Reading Data from Files

For larger data sets, you can save the data into a separate text file, which can be comma- or tab-delimited. For example, the following command reads in a CSV file and stores the contents into a new R object called data:

data <- read.csv("FILENAME")

If you type:

data <- read.csv("FILENAME", header = TRUE)

the first row will be used as names for each column.
Otherwise, if you use:

data <- read.csv("FILENAME")

you’ll need to manually add column names later using:

names(data) <- c("VAR1", "VAR2", "VAR3")

Here, VAR1 corresponds to the first variable name, and so on.
Make sure there are as many names as there are columns in the object data.

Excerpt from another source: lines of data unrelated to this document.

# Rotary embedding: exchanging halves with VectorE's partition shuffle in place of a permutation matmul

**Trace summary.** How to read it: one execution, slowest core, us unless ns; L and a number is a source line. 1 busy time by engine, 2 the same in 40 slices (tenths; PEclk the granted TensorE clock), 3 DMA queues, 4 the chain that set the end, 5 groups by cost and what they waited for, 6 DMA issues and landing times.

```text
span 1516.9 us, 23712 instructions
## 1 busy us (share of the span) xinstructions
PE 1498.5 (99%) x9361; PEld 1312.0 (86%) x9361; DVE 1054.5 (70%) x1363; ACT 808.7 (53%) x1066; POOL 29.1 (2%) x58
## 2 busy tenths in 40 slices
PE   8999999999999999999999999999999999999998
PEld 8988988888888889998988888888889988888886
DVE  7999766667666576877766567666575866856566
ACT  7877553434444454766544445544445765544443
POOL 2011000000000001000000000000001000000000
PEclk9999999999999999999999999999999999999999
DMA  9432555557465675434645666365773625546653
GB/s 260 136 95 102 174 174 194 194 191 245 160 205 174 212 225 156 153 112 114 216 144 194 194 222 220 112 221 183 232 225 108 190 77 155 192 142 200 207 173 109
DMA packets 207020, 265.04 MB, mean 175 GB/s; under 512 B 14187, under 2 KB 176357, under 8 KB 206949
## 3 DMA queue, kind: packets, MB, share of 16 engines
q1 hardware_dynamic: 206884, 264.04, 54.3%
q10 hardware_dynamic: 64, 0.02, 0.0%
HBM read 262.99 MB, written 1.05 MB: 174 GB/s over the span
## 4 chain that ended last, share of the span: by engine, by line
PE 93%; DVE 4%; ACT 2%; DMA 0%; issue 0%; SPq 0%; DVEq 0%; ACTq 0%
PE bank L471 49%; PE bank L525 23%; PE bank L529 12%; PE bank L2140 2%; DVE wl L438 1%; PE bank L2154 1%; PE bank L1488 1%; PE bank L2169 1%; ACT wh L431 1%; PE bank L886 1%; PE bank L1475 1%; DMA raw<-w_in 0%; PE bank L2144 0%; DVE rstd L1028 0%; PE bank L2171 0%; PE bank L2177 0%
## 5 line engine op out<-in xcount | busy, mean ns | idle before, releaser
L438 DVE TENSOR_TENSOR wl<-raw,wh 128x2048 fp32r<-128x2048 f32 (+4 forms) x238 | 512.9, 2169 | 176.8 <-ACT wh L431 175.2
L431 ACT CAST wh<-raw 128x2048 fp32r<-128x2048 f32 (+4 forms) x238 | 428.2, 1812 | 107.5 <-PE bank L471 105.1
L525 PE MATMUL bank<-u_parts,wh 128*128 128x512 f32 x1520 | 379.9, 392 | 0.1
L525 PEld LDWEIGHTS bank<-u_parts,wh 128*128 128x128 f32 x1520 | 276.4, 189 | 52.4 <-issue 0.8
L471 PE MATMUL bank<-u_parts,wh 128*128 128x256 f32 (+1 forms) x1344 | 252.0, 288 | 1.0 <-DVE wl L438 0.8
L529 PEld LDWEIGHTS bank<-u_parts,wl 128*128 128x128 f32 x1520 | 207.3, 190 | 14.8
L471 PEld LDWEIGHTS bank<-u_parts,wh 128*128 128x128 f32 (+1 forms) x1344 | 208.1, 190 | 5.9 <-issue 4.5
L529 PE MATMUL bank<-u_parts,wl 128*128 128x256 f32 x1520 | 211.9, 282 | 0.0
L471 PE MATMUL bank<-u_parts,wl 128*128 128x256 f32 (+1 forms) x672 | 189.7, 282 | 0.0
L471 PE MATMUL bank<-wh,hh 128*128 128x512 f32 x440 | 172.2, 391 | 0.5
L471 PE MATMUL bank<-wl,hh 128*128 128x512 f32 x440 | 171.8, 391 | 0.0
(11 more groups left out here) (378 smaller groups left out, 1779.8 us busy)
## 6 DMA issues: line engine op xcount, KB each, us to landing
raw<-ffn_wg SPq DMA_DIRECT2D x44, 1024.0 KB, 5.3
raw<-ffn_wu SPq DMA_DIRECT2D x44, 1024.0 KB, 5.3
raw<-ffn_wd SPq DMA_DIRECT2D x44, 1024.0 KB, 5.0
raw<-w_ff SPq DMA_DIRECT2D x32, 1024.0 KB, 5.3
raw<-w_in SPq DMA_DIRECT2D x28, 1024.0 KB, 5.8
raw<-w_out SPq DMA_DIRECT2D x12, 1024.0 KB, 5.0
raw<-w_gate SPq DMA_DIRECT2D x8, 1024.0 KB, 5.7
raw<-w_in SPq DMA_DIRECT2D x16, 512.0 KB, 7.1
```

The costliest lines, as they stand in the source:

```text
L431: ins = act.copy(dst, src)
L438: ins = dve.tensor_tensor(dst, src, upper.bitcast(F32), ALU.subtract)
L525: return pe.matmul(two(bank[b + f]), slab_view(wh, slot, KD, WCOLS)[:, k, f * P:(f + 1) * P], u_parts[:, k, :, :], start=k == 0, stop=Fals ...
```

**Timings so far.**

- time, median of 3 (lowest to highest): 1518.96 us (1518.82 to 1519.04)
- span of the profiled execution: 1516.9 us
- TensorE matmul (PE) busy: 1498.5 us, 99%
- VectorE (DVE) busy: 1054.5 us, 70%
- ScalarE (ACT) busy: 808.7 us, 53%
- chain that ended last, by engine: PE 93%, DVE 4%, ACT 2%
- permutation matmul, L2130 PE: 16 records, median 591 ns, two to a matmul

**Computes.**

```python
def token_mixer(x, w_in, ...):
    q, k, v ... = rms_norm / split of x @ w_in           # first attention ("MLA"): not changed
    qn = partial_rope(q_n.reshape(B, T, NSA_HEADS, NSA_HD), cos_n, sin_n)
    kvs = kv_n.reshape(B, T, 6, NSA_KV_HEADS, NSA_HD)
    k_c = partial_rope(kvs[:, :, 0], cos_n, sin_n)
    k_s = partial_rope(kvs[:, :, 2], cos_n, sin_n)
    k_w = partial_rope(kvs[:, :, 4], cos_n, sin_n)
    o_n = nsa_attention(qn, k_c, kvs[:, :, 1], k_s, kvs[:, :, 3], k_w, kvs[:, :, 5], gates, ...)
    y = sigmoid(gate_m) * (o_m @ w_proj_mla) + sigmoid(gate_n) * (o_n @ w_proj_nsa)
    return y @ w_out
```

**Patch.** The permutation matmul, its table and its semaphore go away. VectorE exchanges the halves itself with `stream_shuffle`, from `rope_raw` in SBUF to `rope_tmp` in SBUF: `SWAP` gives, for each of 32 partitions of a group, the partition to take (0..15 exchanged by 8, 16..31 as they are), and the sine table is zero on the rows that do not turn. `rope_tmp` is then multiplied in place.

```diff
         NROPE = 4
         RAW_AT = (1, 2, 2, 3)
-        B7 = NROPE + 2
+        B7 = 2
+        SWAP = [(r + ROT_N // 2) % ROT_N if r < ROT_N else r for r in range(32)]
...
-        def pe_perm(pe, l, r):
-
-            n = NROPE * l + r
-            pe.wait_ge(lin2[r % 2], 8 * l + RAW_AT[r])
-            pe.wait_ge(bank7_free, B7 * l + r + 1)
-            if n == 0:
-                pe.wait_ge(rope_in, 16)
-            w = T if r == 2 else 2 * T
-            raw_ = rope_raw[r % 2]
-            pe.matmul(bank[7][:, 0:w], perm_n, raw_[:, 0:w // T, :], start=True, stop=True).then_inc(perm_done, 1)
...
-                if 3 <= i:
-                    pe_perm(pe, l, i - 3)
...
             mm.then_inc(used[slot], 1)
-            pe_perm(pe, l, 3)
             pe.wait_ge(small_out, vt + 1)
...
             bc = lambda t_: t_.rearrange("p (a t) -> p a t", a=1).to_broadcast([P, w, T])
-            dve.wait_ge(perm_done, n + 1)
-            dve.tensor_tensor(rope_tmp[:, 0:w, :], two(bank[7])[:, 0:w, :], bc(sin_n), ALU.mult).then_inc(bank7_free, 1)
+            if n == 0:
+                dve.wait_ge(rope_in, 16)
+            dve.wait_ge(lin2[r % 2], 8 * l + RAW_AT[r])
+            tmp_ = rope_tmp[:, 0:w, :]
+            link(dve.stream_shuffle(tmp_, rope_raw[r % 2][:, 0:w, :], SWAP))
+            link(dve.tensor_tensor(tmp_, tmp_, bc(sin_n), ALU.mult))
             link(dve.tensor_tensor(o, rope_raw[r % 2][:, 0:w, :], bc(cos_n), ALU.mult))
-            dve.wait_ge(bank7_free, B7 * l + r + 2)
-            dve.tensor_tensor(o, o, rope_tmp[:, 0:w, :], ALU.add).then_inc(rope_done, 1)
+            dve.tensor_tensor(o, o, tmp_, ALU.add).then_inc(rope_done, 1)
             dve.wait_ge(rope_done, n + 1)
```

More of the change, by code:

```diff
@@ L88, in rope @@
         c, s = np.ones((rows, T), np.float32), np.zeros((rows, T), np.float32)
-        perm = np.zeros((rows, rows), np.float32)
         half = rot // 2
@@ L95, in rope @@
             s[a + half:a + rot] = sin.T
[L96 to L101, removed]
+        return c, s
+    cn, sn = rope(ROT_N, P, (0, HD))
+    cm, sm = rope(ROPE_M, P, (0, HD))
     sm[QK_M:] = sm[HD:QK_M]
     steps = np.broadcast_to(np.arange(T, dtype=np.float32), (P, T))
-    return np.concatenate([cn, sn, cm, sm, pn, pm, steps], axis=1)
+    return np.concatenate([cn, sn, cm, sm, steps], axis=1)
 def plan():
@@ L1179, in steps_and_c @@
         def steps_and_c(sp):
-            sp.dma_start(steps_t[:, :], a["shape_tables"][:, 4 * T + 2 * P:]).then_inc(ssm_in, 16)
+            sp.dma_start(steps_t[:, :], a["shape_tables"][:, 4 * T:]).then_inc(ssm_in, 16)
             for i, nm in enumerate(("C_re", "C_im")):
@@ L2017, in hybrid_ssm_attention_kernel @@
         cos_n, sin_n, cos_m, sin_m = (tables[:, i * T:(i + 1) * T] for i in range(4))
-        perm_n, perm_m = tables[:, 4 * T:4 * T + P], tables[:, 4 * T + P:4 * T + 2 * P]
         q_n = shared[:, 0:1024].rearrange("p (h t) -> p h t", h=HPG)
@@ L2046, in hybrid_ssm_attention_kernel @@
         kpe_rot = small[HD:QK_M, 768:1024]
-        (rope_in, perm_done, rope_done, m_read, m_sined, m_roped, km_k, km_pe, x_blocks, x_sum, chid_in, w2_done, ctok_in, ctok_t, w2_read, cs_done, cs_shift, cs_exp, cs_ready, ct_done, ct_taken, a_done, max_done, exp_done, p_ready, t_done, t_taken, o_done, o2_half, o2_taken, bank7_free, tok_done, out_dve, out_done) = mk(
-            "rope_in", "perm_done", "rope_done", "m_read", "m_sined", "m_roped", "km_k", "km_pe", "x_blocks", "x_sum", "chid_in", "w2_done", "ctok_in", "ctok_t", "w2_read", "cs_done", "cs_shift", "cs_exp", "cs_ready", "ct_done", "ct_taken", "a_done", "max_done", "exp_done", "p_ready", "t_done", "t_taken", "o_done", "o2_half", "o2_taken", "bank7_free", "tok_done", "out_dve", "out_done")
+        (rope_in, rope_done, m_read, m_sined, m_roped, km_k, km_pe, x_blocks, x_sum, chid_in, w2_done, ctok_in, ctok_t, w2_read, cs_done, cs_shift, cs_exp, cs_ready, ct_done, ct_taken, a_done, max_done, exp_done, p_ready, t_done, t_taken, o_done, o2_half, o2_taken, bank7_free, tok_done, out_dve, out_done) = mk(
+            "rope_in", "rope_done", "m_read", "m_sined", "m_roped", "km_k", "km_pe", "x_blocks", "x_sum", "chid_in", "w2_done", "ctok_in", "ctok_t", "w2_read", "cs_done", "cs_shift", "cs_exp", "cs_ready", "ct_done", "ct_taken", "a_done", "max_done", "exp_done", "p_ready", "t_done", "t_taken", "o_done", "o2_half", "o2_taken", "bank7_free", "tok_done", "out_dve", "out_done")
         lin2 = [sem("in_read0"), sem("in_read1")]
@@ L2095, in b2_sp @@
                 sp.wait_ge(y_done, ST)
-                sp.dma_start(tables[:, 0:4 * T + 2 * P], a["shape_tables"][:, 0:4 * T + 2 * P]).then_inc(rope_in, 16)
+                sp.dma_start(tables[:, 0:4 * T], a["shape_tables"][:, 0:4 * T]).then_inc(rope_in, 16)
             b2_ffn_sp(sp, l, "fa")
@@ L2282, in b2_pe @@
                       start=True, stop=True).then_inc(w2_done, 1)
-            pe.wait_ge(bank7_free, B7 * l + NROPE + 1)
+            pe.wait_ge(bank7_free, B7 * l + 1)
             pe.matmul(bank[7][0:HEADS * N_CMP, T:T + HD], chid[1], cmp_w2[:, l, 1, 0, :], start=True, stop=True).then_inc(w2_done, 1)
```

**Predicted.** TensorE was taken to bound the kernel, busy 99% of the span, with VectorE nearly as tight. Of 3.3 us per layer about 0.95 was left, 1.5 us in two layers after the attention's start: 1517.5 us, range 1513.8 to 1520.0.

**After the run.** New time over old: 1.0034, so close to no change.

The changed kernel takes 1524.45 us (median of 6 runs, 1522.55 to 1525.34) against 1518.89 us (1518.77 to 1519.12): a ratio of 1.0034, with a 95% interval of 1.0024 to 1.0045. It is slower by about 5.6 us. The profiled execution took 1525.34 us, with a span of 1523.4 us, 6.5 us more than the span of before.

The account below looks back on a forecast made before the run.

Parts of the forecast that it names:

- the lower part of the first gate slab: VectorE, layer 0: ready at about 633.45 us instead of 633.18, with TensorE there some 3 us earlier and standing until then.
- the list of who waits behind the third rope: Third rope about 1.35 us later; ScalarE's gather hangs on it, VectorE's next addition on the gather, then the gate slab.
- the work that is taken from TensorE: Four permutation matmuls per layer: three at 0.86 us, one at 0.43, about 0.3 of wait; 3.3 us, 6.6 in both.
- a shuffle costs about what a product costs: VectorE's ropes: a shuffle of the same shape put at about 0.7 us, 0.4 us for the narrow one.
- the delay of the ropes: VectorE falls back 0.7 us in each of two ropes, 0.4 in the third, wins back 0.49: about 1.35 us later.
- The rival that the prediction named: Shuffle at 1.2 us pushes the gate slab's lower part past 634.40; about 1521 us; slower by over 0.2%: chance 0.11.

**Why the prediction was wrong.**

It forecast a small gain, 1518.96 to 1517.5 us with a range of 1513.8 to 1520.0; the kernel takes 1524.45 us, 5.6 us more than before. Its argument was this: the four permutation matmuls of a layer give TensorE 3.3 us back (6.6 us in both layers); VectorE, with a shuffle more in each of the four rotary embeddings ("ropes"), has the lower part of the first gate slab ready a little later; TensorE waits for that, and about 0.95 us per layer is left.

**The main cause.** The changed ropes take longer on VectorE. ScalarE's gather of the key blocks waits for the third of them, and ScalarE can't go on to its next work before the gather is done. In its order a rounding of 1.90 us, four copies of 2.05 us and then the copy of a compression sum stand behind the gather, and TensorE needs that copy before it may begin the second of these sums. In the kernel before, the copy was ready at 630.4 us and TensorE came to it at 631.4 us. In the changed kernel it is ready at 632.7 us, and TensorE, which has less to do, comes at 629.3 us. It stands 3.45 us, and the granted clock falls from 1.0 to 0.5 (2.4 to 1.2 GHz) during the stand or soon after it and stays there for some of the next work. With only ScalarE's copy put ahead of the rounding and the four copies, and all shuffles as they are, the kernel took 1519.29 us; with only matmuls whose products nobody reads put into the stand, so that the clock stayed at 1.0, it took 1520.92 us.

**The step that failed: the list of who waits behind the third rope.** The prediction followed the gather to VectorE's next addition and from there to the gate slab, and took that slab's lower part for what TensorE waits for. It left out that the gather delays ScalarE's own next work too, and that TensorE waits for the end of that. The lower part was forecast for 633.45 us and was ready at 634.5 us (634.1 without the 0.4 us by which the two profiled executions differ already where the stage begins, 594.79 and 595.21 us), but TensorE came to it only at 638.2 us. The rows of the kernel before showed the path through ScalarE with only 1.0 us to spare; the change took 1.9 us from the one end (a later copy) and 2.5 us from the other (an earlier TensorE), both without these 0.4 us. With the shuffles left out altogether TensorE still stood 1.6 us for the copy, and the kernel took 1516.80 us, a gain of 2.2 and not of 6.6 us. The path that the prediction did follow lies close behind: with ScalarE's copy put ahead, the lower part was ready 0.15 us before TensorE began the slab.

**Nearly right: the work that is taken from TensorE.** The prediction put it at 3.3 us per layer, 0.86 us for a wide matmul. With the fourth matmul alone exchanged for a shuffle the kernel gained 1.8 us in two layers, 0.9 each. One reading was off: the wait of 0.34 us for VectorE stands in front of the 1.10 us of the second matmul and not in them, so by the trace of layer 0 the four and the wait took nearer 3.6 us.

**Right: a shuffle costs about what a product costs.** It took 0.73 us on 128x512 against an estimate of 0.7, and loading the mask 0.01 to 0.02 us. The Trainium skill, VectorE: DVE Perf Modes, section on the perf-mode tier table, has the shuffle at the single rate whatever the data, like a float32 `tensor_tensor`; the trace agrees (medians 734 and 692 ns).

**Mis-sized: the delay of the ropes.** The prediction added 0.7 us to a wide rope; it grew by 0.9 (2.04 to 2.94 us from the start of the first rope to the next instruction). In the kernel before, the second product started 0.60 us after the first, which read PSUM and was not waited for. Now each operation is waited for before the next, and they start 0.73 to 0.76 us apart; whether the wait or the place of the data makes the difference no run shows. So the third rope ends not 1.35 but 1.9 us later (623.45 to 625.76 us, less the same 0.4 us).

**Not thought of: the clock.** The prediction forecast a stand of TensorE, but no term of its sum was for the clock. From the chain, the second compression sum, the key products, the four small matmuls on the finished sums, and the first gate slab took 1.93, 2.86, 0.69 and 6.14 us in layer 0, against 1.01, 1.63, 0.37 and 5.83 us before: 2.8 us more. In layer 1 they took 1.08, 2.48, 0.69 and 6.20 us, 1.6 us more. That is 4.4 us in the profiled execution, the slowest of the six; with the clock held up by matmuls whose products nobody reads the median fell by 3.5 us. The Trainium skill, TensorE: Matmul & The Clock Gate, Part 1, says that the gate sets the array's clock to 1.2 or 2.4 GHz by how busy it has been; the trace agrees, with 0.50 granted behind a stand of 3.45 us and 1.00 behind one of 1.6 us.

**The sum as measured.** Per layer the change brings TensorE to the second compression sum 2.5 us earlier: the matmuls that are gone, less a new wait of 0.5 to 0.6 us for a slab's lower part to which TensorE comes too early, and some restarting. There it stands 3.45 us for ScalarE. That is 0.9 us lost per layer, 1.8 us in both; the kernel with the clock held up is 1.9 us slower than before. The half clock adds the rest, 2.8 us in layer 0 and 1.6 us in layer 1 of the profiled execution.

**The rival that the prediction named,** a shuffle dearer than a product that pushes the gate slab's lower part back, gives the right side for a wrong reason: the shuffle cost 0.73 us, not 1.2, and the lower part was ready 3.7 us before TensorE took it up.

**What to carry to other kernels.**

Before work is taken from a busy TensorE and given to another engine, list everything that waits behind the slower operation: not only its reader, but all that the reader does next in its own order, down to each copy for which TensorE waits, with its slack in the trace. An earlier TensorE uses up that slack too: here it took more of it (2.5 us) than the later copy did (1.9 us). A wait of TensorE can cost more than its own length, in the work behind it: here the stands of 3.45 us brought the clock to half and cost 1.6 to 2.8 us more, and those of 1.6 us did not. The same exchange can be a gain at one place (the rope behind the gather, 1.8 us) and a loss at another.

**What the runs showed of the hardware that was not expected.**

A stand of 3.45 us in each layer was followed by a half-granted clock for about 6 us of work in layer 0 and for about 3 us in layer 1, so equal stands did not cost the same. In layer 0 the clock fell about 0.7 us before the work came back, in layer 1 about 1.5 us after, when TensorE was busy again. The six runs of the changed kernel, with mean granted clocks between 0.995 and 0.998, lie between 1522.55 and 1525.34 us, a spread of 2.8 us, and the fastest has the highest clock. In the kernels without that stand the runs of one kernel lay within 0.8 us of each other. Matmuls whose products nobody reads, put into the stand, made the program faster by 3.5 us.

File Paths and Working Directory

FILENAME is a file that resides in the current working directory.
If the file is located elsewhere, you need to specify the full file path so R can find it, for example:

read.csv("C:\\working\\data\\FILENAME.csv")

On Windows, you can use either double backslashes (\\) or single forward slashes (/), e.g.:

read.csv("C:/rich/working/data/FILENAME.csv")

On Mac and Linux, the forward slash (/) format is the only one that works:

read.csv("/Users/username/Documents/data/FILENAME.csv")

Summary

  • Use c() to enter small datasets directly into vectors.

  • Use read.csv() to load larger datasets from files.

  • Always check your working directory and use correct file path formatting for your operating system.

  • If header = TRUE, the first row of your file will automatically become column names.